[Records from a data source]
= = = = = = =
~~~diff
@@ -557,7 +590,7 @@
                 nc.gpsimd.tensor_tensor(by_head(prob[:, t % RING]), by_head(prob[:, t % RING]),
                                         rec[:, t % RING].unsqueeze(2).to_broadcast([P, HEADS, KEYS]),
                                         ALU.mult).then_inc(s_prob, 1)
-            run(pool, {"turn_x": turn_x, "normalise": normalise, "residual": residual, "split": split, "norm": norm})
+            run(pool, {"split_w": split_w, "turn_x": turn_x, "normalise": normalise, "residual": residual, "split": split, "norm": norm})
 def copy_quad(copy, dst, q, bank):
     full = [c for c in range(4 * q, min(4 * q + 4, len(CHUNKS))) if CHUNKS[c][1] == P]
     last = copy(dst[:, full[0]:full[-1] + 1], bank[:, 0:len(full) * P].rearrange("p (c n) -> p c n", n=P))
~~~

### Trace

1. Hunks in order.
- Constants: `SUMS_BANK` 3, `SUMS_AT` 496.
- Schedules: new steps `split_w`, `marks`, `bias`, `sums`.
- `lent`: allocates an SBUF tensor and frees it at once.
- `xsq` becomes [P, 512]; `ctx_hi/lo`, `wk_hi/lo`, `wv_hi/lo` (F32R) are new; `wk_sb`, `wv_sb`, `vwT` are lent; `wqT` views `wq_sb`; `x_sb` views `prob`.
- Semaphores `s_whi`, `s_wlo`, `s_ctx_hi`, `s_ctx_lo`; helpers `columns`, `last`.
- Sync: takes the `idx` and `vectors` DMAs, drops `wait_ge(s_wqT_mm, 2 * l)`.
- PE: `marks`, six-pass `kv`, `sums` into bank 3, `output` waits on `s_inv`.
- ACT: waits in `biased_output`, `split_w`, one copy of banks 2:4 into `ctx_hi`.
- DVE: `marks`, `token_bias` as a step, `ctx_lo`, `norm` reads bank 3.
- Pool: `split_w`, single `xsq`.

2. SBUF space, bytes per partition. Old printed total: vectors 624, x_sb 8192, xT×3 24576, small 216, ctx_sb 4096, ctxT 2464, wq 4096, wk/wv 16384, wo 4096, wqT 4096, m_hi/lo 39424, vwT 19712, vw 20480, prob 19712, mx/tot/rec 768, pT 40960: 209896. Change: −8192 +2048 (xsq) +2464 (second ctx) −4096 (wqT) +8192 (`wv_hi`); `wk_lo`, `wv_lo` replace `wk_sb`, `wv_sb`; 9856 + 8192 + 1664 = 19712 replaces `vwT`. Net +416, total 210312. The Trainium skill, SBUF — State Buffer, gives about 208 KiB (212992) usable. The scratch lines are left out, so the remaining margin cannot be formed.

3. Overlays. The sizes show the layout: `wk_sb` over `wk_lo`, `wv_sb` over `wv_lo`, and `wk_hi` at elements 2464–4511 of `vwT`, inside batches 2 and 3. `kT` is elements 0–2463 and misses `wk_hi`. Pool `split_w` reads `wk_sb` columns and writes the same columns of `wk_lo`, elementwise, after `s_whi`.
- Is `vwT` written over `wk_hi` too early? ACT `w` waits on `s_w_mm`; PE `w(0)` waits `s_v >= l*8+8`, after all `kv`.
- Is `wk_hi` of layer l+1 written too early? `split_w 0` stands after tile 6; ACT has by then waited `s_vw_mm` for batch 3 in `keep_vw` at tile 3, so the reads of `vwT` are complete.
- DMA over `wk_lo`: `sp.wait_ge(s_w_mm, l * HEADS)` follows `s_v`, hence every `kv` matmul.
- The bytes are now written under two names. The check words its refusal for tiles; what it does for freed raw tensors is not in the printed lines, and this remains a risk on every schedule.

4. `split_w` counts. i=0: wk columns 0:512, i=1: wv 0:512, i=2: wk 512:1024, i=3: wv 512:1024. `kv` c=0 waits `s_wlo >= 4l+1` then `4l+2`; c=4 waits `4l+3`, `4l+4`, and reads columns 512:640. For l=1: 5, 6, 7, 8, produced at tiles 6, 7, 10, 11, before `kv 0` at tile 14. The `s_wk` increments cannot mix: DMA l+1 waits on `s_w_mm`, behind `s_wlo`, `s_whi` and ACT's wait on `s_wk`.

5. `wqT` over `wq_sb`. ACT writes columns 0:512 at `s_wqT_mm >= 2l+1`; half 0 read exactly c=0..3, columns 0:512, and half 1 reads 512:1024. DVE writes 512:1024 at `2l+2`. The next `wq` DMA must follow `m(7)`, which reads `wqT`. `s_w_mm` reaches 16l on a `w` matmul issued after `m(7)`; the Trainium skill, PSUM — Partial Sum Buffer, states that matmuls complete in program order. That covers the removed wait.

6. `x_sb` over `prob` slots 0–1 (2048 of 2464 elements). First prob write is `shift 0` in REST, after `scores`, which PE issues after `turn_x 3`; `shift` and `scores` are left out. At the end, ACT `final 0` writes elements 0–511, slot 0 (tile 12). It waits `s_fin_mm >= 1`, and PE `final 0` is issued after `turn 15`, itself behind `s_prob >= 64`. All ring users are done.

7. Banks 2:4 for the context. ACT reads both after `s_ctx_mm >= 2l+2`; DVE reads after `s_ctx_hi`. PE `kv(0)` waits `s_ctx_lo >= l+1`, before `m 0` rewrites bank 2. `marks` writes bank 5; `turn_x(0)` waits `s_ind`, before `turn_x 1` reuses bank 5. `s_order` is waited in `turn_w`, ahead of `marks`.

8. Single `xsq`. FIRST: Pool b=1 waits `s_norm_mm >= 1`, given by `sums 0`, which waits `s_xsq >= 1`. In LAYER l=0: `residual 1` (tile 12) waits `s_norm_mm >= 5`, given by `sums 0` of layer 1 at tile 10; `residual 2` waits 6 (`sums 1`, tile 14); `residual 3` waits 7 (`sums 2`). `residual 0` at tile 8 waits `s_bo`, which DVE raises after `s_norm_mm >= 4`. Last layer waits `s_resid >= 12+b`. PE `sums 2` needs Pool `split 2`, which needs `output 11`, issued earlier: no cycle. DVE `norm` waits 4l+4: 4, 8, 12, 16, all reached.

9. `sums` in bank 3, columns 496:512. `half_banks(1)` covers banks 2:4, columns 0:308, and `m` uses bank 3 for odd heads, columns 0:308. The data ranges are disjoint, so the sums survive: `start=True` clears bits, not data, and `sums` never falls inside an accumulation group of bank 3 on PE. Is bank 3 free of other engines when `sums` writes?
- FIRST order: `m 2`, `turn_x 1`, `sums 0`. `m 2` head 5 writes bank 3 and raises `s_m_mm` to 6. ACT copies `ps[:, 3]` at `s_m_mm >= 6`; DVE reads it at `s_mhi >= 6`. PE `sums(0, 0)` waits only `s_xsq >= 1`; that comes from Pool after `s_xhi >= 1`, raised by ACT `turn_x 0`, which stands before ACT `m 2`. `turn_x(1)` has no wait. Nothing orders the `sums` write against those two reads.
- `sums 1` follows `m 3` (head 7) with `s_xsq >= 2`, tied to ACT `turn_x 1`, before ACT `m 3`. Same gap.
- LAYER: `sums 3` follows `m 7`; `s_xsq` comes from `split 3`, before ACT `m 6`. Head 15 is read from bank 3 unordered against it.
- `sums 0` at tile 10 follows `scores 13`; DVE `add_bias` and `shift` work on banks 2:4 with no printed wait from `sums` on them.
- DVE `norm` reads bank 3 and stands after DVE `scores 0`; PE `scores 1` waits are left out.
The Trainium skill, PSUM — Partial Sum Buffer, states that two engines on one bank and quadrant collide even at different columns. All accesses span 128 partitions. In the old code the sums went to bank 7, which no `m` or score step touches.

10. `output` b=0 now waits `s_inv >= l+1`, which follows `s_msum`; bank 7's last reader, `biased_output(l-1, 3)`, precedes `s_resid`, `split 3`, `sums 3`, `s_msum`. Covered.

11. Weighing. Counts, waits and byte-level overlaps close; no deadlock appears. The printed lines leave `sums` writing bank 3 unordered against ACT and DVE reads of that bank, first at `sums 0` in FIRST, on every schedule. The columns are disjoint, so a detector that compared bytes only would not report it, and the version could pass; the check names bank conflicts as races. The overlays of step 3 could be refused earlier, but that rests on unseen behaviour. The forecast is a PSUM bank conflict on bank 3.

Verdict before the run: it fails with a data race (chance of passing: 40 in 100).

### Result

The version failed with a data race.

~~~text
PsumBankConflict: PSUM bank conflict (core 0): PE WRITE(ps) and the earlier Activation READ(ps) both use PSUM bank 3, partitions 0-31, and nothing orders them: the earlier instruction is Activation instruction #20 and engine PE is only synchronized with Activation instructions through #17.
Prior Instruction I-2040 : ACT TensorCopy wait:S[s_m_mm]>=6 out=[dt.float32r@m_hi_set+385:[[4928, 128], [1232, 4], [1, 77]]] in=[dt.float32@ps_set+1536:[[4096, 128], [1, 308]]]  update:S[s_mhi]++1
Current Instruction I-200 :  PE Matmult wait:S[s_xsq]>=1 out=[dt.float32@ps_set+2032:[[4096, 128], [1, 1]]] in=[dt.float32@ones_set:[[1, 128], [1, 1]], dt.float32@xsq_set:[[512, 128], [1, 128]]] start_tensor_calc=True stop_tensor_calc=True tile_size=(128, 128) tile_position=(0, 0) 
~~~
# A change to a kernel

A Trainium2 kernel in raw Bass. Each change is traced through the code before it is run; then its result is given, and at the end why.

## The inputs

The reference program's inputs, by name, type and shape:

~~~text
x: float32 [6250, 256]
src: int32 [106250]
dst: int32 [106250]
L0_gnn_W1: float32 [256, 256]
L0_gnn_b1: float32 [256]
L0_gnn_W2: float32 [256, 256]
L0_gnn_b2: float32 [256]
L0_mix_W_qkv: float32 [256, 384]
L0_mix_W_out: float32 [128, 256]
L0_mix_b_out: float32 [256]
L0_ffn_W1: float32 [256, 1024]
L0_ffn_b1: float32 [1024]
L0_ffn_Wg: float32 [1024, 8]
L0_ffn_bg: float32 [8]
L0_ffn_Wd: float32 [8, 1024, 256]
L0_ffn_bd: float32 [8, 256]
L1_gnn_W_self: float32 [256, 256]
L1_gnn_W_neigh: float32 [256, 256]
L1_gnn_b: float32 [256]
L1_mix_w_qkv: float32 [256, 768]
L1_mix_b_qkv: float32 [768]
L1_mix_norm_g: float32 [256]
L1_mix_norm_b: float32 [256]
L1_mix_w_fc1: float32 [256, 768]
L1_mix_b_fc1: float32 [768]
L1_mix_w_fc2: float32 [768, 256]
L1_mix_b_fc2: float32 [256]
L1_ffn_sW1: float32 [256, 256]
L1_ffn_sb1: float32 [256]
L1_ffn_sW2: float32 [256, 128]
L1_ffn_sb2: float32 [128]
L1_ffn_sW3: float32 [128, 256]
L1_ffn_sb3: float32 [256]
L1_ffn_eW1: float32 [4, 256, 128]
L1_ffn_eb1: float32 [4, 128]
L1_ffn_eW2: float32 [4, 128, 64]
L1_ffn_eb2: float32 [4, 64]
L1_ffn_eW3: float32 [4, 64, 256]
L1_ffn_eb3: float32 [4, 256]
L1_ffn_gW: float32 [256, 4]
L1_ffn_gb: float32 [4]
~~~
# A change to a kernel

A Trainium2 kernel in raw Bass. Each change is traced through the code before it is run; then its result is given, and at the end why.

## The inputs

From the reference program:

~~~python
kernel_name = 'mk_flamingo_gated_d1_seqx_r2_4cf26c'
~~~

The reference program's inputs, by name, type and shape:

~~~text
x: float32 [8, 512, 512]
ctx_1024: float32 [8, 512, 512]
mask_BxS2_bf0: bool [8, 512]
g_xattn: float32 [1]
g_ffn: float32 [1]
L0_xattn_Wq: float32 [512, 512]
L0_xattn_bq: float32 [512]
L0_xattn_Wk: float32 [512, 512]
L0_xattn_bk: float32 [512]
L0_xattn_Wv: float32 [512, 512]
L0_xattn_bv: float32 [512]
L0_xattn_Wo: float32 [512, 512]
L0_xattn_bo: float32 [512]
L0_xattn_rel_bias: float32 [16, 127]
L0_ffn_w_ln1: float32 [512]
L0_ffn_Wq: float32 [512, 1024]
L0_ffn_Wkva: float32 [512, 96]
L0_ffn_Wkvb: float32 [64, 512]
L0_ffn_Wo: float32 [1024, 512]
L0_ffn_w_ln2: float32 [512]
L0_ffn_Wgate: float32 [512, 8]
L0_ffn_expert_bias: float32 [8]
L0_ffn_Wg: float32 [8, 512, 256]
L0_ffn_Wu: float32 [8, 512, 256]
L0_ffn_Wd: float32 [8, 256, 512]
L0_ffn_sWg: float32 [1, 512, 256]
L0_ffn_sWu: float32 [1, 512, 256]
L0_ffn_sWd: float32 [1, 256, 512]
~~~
= = = = = = =
What this task involves
Within the records, in how many lines does the string "names" occur? Give the number and no other text.

Result of the exercise
2